Senin, 17 Oktober 2011

KERLINGAN TAWA TRADISIONAL YANG TERKIKIS DI BUMI PERTIWI


Apakah kalian masih ingin berbagi cerita masa kecil kalian? Jika saya masih ingin berbagi cerita lebih mengenai masa kecil saya. Dulu saya masih sempat memainkan permainan dakon, petak umpet, slebur-sleburan. Wah,waktu itu adalah momen yang menyenangkan bagi saya. Bagaimana dengan para sohib pembaca?
Kali ini saya akan berbagi tentang mainan tradisional kepada para sohib pembaca. Jika kita pernah melihat atau mungkin membaca berbagai media dalam topik ini serasa kembali pada jaman jadul. Masa yang mungkin menyenangkan bagi kebanyakan orang pada tahun 1990-an ke atas  di dalam sebuah lingkup mainan “jadul”. Tapi tahukah kalian tak hanya masa-masa indah kalian yang terkikis dari roda waktu kehidupan, namun era-era mainan bumi pertiwi tersebut juga hampir terkikis punah di dalam peradaban modern masa kini. Sangat ironis sekali jika kita kehilangan suatu peninggalan kreasi para leluhur yang kini telah ditinggalkan oleh generasi penerusnya sendiri.
Untung saja, di sebuah daerah tepatnya di kota Bantul Yogyakarta sekelompok orang renta berusia 75 tahun ke atas masih bersedia untuk menggeluti dunia bisnis yang tak layak lagi  bersaing. Selain untuk mengisi perut keluarga juga merupakan hobi dalam membuat mainan-mainan jadul tersebut. Katakanlah mbah Wiyar salah satu kelompok tetua yang dengan senang hati masih konsisten dalam pembuatan mainan jadul ini. Kegiatannya yang selalu dimulai rutin dari jam 4 pagi hingga jam 4 sore itu hanya meraup sedikit keuntungan. Bagaimana tidak, untuk satu mainan hanya dihargai 1000 rupiah saja dan itu jarang sekali laku, sebuah penghargaan yang terlalu kejam untuk seorang nenek yang berusaha mempertahankan warisan budaya.
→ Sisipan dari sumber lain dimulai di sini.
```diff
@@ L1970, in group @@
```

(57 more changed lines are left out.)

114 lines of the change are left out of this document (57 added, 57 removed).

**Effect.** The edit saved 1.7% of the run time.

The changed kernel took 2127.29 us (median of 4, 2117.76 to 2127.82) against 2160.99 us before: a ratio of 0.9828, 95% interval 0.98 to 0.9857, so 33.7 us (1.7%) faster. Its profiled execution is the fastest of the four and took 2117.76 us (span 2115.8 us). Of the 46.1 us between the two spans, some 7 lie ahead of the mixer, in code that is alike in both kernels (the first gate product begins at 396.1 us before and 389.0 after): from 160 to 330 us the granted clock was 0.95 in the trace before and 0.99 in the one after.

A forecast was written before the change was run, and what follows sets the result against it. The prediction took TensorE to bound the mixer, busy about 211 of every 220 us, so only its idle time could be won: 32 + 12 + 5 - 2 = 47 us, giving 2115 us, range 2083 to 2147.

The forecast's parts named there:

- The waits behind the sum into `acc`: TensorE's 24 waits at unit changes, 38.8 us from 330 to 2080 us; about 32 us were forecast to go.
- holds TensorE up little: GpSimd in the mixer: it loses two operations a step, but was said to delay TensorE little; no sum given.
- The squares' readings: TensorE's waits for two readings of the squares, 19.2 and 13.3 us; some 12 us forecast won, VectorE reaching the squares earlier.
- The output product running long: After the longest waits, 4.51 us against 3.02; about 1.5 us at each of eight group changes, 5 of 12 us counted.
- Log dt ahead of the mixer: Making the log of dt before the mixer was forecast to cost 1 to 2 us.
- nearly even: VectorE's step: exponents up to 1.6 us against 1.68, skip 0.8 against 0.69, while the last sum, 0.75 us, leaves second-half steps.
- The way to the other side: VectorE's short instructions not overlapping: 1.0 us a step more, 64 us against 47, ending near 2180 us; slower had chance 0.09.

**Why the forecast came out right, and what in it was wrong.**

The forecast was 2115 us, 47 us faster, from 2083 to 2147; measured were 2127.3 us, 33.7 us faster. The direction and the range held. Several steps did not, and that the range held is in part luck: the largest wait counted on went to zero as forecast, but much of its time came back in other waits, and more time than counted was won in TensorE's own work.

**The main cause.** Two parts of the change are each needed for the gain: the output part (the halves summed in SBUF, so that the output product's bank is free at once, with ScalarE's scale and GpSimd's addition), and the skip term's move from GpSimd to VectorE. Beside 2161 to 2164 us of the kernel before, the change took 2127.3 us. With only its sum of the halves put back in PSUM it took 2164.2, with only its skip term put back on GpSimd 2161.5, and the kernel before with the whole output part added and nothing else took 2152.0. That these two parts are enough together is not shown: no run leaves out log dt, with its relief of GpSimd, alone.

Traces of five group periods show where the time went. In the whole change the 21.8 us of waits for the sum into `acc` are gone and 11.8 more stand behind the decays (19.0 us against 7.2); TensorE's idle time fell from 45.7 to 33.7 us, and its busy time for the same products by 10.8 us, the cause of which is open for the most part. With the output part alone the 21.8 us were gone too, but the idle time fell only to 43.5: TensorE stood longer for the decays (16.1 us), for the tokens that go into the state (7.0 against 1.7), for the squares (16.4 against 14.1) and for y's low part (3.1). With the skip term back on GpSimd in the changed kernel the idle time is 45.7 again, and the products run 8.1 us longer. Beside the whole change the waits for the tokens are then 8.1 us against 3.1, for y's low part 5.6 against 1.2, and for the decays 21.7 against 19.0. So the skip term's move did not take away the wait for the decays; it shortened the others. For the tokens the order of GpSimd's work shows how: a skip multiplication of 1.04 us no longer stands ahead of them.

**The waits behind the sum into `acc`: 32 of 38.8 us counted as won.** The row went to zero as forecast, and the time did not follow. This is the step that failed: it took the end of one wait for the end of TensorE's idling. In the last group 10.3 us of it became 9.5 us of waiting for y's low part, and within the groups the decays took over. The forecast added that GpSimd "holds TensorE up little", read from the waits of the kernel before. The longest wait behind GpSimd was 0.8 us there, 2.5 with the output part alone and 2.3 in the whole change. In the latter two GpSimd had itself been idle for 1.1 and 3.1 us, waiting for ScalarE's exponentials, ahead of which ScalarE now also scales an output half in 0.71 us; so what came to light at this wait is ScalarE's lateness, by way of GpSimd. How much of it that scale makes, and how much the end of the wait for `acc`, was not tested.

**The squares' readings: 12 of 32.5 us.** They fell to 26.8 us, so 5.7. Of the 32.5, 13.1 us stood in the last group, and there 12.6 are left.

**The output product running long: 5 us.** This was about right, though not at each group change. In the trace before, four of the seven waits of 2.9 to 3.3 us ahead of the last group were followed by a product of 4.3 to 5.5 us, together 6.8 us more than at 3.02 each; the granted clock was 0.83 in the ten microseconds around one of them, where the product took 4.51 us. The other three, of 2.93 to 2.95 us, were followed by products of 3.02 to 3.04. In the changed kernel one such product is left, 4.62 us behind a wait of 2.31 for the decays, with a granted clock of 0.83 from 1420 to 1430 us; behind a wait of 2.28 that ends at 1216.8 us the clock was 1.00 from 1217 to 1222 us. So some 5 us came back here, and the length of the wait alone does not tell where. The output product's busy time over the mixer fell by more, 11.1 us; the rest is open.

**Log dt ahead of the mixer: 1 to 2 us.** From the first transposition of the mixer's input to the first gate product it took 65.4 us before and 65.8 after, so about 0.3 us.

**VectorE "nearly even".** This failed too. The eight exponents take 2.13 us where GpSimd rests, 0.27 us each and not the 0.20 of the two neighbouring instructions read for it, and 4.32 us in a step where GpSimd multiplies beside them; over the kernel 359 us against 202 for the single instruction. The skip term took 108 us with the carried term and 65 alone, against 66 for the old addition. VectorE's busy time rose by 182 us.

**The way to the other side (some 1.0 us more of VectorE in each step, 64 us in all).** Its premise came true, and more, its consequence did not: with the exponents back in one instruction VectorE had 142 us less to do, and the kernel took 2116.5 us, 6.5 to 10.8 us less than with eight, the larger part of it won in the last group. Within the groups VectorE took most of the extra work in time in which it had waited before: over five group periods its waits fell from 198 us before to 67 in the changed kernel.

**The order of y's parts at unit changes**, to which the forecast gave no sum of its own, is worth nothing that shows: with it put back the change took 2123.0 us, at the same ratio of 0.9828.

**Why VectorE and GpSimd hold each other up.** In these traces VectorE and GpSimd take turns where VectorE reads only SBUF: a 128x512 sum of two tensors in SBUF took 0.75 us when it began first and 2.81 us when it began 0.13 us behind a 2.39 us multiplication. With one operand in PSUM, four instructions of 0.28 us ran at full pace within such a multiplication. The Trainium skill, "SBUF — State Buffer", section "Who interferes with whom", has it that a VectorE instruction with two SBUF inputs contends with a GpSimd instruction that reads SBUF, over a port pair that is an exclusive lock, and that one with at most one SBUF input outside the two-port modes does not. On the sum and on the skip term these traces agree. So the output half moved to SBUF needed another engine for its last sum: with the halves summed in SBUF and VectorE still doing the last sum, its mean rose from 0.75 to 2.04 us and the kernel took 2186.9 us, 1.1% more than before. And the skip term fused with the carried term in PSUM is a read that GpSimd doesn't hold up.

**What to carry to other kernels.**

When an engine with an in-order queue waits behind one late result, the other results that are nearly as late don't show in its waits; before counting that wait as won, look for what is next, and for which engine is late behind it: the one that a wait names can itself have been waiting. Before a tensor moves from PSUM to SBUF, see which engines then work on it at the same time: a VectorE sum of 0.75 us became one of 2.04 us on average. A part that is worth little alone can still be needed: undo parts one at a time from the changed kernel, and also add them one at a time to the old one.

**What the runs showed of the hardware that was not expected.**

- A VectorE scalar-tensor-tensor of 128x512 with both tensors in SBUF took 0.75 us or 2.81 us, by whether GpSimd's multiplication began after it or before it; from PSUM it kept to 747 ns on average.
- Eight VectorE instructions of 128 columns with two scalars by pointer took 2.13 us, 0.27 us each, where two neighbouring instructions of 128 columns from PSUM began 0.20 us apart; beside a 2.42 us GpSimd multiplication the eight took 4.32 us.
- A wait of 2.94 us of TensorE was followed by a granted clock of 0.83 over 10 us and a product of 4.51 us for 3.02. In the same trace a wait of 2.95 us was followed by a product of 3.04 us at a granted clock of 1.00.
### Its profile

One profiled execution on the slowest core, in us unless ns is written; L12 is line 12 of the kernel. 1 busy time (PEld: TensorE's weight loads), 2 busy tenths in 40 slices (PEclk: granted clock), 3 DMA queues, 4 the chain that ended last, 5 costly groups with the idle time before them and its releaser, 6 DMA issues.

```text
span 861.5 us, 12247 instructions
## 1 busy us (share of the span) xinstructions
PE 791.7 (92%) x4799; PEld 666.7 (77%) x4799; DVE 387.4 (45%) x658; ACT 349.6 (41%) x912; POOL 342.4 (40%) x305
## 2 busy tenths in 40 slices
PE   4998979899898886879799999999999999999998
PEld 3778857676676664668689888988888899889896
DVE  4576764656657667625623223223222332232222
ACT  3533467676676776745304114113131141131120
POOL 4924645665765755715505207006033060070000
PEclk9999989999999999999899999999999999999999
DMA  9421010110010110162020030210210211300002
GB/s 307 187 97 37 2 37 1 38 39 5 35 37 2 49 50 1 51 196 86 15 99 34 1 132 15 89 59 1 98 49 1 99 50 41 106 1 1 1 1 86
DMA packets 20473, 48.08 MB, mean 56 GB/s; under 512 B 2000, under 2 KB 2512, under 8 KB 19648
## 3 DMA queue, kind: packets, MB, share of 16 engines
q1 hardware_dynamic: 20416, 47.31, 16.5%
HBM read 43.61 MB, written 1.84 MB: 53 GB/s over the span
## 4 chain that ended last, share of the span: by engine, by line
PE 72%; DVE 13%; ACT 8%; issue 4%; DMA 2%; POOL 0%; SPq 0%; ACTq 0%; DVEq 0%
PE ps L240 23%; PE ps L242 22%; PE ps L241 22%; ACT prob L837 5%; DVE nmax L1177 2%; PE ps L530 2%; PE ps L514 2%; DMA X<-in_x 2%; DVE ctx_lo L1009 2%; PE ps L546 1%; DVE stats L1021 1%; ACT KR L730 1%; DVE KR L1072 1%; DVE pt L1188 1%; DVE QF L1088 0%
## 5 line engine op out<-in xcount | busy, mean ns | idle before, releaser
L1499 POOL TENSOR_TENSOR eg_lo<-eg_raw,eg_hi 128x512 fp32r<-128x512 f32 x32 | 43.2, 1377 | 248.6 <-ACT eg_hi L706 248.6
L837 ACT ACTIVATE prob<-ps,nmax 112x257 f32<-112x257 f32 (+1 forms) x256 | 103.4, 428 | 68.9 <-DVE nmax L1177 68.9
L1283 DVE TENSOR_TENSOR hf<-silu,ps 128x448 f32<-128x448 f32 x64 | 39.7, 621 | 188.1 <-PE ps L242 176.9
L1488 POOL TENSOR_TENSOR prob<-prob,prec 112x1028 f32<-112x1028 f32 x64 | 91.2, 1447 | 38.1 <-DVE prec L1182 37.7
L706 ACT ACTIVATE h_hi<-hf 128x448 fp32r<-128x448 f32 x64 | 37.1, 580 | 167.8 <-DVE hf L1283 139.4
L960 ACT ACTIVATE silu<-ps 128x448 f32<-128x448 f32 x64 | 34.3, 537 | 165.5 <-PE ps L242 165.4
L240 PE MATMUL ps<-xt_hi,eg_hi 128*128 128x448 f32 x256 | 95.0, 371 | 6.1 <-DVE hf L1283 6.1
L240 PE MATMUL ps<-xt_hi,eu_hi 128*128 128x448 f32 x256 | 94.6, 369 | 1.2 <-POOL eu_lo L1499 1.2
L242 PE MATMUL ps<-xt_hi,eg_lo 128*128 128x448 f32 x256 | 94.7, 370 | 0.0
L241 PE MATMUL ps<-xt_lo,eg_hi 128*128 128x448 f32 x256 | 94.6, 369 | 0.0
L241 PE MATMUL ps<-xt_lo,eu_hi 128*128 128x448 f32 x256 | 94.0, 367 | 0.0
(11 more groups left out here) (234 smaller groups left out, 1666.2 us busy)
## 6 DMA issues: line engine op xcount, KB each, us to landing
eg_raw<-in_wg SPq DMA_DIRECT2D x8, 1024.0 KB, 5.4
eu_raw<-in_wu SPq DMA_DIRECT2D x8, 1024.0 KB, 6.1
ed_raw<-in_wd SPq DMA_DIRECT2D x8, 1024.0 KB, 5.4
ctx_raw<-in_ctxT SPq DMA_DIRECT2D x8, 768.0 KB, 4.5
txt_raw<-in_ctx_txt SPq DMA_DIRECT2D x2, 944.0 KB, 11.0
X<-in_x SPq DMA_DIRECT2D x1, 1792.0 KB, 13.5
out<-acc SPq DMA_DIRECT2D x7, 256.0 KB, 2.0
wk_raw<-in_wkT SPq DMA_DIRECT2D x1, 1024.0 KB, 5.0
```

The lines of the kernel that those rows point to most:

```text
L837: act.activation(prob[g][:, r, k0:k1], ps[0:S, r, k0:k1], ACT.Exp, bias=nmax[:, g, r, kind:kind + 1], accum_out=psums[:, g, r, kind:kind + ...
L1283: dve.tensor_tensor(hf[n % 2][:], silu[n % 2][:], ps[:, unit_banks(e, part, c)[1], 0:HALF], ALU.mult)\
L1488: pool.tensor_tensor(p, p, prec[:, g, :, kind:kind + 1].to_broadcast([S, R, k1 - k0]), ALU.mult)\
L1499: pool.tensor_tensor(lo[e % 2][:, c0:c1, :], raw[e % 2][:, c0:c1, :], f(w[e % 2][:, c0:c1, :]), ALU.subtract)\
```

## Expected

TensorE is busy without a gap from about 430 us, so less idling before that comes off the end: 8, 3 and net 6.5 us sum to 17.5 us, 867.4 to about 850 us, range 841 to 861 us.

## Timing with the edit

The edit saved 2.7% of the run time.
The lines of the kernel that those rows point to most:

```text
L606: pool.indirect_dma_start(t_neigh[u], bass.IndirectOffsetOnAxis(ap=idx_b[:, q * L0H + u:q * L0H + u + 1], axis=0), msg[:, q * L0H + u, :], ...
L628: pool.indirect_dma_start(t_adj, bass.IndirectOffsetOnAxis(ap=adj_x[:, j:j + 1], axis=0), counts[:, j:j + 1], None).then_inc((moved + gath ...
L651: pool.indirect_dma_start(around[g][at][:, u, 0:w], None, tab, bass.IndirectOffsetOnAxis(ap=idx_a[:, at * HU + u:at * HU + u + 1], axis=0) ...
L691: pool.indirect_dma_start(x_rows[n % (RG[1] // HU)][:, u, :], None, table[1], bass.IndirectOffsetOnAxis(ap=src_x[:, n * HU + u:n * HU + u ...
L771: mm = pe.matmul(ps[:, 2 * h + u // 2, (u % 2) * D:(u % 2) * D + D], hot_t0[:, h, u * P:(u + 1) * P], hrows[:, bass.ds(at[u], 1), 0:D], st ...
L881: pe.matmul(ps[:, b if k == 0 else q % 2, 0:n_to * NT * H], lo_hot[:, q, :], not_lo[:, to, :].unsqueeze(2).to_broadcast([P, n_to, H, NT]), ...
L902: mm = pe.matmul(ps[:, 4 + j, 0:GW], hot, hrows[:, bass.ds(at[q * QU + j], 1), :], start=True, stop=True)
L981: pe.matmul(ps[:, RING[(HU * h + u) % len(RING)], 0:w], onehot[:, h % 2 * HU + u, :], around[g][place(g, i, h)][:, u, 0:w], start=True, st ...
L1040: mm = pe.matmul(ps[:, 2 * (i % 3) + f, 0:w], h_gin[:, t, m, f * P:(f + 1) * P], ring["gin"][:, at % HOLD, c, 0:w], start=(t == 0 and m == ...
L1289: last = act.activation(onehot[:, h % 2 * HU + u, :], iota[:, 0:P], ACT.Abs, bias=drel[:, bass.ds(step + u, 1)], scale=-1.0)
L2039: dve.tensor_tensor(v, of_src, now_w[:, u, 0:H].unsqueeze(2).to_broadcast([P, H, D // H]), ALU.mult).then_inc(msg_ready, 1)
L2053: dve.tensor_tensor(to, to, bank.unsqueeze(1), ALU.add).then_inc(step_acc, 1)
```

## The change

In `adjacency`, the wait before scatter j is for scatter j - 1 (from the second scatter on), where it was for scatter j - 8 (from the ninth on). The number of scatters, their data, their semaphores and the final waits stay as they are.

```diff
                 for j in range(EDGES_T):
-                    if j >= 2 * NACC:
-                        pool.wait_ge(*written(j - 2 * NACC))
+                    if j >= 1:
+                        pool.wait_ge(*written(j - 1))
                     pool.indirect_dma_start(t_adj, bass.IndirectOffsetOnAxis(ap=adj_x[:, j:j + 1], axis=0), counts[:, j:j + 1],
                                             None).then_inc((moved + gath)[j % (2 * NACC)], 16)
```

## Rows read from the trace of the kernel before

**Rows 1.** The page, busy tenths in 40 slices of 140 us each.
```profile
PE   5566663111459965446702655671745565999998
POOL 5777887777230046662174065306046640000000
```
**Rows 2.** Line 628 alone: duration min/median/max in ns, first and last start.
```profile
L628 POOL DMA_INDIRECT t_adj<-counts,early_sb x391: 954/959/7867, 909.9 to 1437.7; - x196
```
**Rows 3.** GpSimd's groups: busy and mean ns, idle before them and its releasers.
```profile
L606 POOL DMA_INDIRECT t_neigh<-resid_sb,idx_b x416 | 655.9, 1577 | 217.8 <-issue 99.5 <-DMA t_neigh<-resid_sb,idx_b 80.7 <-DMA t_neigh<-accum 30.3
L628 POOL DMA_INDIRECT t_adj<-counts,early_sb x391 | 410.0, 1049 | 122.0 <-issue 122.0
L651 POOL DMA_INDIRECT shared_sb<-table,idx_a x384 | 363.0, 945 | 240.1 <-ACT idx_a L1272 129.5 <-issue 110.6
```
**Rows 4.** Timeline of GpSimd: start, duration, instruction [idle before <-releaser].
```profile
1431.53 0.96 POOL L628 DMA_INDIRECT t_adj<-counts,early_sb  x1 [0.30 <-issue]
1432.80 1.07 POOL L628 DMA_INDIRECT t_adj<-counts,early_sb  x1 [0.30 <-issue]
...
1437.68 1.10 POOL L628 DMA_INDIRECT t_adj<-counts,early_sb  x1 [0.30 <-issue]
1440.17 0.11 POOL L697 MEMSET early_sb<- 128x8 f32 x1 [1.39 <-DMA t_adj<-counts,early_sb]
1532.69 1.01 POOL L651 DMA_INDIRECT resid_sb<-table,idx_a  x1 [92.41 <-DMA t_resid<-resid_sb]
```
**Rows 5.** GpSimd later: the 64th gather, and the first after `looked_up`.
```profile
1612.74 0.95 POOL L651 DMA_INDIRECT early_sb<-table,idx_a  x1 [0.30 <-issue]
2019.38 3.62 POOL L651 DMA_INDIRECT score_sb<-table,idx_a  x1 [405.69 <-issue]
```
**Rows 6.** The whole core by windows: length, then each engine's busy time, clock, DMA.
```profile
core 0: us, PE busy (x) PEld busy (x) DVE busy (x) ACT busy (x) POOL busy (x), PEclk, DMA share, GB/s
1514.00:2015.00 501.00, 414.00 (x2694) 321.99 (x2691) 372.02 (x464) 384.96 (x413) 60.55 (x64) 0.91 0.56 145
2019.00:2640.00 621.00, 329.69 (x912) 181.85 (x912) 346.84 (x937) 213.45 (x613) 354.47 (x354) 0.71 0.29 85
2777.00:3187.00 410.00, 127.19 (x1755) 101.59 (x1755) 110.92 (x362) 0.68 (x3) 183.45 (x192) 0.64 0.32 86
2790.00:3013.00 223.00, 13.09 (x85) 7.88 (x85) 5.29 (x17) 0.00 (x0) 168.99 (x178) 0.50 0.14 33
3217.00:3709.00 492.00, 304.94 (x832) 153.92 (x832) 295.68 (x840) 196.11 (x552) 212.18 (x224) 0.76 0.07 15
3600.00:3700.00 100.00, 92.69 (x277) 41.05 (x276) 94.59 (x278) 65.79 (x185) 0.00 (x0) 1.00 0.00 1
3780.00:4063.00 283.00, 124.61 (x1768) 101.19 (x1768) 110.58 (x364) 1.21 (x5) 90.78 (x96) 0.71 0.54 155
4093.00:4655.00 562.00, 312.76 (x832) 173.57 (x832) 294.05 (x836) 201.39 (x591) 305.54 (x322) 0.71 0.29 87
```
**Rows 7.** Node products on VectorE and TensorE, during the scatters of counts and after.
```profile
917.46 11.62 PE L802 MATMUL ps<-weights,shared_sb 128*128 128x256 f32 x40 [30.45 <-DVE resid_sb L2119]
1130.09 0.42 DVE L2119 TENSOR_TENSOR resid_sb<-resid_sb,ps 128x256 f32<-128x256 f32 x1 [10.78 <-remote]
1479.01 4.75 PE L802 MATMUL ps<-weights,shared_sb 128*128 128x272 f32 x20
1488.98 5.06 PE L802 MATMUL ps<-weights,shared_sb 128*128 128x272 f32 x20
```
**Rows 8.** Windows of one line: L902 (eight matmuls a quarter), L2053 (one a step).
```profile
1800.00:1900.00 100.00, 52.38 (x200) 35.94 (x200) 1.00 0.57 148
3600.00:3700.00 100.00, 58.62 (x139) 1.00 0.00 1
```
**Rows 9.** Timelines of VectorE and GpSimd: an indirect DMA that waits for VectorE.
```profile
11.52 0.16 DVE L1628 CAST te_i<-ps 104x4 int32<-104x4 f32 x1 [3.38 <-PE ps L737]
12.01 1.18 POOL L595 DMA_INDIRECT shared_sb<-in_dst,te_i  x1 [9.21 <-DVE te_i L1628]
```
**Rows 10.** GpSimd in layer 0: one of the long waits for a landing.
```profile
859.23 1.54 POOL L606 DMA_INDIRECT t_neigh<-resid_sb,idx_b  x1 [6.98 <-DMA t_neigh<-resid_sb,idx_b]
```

Kitiran, Sarang Burung, dan Payungan itulah yang selalu dijajakannya setiap hari di sekitar lingkungan sekolah berharap masih ada yang membeli. Tapi kenyatannya hanya bisa dihitung jari yang mau membeli itupun karena mungkin ada keterpaksaan atau harga yang relatif murah.
Mengapa demikian? Karena pemerintah kurang bisa mengatur pasokan barang impor modern sehingga hampir-hampir melahap produk dalam negeri, kedua efek globalisasi IT yang kurang bisa diseimbangkan dengan budaya tradisional. Akibatnya apapun yang berbau modern lebih digemari daripada yang tradisional (dalam hal musik,tarian,hingga permainan) padahal kita tahu bahwa mainan tradisional itu lebih ramah lingkungan dan aman penggunaannya daripada mainan modern (contohnya saja pistol mainan)
Jadi jika kita hanya menggantungkan para orang renta tersebut untuk melestarikannya, bisa jadi sejarah warisan leluhur yang begitu indah dan kreatif akan meninggalkan kita sehinggga negara kita akan menjadi sebuah negara tanpa aset yang bisa dikenang. Cobalah kita tengok negara barat atau negara tetangga mereka semua pada ngiler sama aset-aset budaya kita. So, sebelum mereka mengklaim, marilah kita budayakan bersama-sama warisan leluhur bangsa. Sehingga nantinya kita akan menjadi bangsa yang  lengkap dengan jati diri bangsanya dan mudah dikenal di mata dunia.